Regarding claim 4, the air outlet (52) is adapted to direct airflow into the cavity and towards an exhaust port, wherein the cavity functions as an expansion chamber for the incoming airflow, and wherein the exhaust port is for moisture droplets and the expanded airflow to exit the cavity. Even though Mourad does not explicitly disclose that air flowing inside the air passage does so with higher pressure than atmospheric pressure, it is clear that the airflow inside the air passage must be at a higher pressure than atmospheric pressure because airflow must move from an area of high pressure to an area of low pressure, otherwise there would be no movement of air as the air exits the air outlet, it will move into the cavity that is at atmospheric pressure. Since the cavity is at atmospheric pressure, the air flow will expand into the cavity and thus the cavity acts as an expansion chamber for the air flow.
Regarding claim 5, the air outlet (52) comprises a channel from the plenum (air ducts) that terminates with an aperture into the cavity (space between arms 32, 34), and wherein hair received within the cavity is straightened primarily by high pressure airflow (paragraph 43).
Regarding claim 6, wherein the air outlet (52) is located towards an upper portion of at least one of the first and second arms and directs airflow generally downwards (see Figure 3).
Regarding claim 7, wherein the airflow is laminar and vanes (paragraph 43 “the air exiting the elongate air outlet is deflected by a shroud 53 across the hair receiving surface” are located along the air outlet and angled to control the orientation of the laminar airflow (see Figure 3).
Regarding claim 8, wherein the hair styling apparatus is provided with a hair clamp comprising a pair of clamping members (i.e. paragraph 41 teaches 36, 38 are spring loaded) for gripping hair, each clamping member having a clamping face for contacting hair.
Regarding claim 13, wherein hair within the cavity but directly below the hair clamp has a freedom of movement within the volume of the cavity (see Figures 3 and 3A; paragraph 41).
Regarding claim 14, wherein the freedom of movement within the volume of the cavity is limited only by the hair clamp (i.e. spring-loaded plates 36, 38).

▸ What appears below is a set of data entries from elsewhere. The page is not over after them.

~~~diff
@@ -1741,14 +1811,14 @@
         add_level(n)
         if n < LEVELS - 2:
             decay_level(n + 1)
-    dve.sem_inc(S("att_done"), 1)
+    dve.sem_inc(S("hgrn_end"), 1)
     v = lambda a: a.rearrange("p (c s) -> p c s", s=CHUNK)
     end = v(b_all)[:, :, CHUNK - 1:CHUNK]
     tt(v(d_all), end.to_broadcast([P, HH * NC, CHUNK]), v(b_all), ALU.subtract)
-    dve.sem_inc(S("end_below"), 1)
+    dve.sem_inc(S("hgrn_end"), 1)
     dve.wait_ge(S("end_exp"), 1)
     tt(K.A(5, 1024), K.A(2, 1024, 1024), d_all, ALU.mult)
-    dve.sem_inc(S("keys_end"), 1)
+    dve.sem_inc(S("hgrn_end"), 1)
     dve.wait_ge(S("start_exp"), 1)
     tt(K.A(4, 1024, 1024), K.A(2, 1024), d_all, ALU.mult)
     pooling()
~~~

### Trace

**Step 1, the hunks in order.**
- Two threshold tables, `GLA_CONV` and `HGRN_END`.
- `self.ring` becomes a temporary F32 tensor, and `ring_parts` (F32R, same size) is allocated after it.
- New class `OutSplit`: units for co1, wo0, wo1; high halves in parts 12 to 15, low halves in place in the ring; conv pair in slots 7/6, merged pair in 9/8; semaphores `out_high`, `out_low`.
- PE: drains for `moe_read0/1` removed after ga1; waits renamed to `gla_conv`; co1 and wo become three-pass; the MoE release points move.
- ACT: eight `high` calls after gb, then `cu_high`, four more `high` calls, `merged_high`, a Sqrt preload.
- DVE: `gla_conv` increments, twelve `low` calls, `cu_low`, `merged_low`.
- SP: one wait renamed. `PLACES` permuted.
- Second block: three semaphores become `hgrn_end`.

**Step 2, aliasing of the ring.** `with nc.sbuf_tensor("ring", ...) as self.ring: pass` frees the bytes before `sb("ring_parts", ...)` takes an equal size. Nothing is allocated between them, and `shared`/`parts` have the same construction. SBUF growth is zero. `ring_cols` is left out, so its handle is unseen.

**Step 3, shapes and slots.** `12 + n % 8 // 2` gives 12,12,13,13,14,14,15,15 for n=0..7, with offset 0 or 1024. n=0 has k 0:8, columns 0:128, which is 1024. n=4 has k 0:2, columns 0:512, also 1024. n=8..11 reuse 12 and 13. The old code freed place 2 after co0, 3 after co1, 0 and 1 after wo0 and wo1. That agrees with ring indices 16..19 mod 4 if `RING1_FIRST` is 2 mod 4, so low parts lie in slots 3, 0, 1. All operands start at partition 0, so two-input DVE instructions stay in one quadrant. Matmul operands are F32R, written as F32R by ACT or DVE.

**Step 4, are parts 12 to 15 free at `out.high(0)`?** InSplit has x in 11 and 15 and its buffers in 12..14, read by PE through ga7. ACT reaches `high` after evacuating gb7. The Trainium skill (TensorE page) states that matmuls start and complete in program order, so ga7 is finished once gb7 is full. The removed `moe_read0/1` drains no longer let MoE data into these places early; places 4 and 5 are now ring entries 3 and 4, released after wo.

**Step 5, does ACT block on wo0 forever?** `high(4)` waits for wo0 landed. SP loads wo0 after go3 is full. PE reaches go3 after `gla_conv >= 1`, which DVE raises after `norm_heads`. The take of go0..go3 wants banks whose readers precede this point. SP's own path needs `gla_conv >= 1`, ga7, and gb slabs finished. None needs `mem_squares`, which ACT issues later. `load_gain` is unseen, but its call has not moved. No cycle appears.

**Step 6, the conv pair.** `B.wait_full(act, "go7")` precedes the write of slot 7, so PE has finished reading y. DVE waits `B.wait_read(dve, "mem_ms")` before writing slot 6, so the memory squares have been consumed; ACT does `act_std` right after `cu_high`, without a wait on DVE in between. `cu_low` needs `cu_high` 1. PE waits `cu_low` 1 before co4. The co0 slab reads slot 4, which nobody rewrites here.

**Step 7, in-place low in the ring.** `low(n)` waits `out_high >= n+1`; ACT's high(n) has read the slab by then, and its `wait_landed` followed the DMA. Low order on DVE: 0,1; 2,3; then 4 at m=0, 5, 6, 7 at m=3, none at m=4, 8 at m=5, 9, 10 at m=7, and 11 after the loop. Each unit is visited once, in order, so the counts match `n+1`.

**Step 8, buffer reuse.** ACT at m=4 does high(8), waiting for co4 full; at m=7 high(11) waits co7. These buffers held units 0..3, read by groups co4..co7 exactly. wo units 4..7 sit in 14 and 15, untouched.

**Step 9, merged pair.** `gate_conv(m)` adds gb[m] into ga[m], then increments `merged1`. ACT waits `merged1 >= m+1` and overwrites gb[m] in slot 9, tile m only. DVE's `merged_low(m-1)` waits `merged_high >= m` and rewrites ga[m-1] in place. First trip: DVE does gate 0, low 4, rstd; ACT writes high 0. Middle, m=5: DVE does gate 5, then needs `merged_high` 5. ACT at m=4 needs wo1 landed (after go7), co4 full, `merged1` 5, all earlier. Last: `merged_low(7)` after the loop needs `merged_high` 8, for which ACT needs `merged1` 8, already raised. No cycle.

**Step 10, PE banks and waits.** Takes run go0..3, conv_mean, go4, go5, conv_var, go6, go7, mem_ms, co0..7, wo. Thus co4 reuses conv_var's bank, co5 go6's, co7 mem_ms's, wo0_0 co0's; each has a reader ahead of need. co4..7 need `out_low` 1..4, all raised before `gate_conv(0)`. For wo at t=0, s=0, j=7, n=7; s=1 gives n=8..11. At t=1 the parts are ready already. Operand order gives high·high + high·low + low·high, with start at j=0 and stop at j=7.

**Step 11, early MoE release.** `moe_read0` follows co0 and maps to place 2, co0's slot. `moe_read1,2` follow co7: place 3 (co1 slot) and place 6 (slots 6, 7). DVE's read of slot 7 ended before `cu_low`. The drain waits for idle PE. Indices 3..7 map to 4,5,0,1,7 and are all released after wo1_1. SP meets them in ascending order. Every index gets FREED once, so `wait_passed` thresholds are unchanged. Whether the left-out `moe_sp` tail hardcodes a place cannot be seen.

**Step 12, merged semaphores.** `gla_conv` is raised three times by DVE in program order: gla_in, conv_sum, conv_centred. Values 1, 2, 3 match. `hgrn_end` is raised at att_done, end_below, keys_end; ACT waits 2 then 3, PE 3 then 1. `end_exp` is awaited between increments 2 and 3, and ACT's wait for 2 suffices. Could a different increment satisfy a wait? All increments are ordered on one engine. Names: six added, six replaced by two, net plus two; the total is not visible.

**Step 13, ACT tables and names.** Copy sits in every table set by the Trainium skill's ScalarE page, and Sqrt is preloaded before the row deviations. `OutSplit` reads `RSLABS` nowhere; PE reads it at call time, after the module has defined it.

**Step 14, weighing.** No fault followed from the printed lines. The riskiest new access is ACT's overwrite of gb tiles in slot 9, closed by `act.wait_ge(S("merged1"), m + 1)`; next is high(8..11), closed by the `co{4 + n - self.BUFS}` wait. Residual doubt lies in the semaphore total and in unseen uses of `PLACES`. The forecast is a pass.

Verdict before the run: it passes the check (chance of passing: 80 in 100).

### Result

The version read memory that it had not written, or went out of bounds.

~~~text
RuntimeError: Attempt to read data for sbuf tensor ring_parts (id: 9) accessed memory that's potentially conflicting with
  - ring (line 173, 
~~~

Regarding claim 15, wherein the air outlet (52) is located below the hair clamp (see Figure 3).
Regarding claim 16, wherein the air outlet is a slot (52), and wherein the slot is located in parallel alignment with a longitudinal axis of the first and/or second arms and is disposed in proximity to an upper edge of the arm (see Figure 3).
Claim Rejections - 35 USC § 103
The following is a quotation of 35 U.S.C. 103 which forms the basis for all obviousness rejections set forth in this Office action:
A patent for a claimed invention may not be obtained, notwithstanding that the claimed invention is not identically disclosed as set forth in section 102, if the differences between the claimed invention and the prior art are such that the claimed invention as a whole would have been obvious before the effective filing date of the claimed invention to a person having ordinary skill in the art to which the claimed invention pertains. Patentability shall not be negated by the manner in which the invention was made.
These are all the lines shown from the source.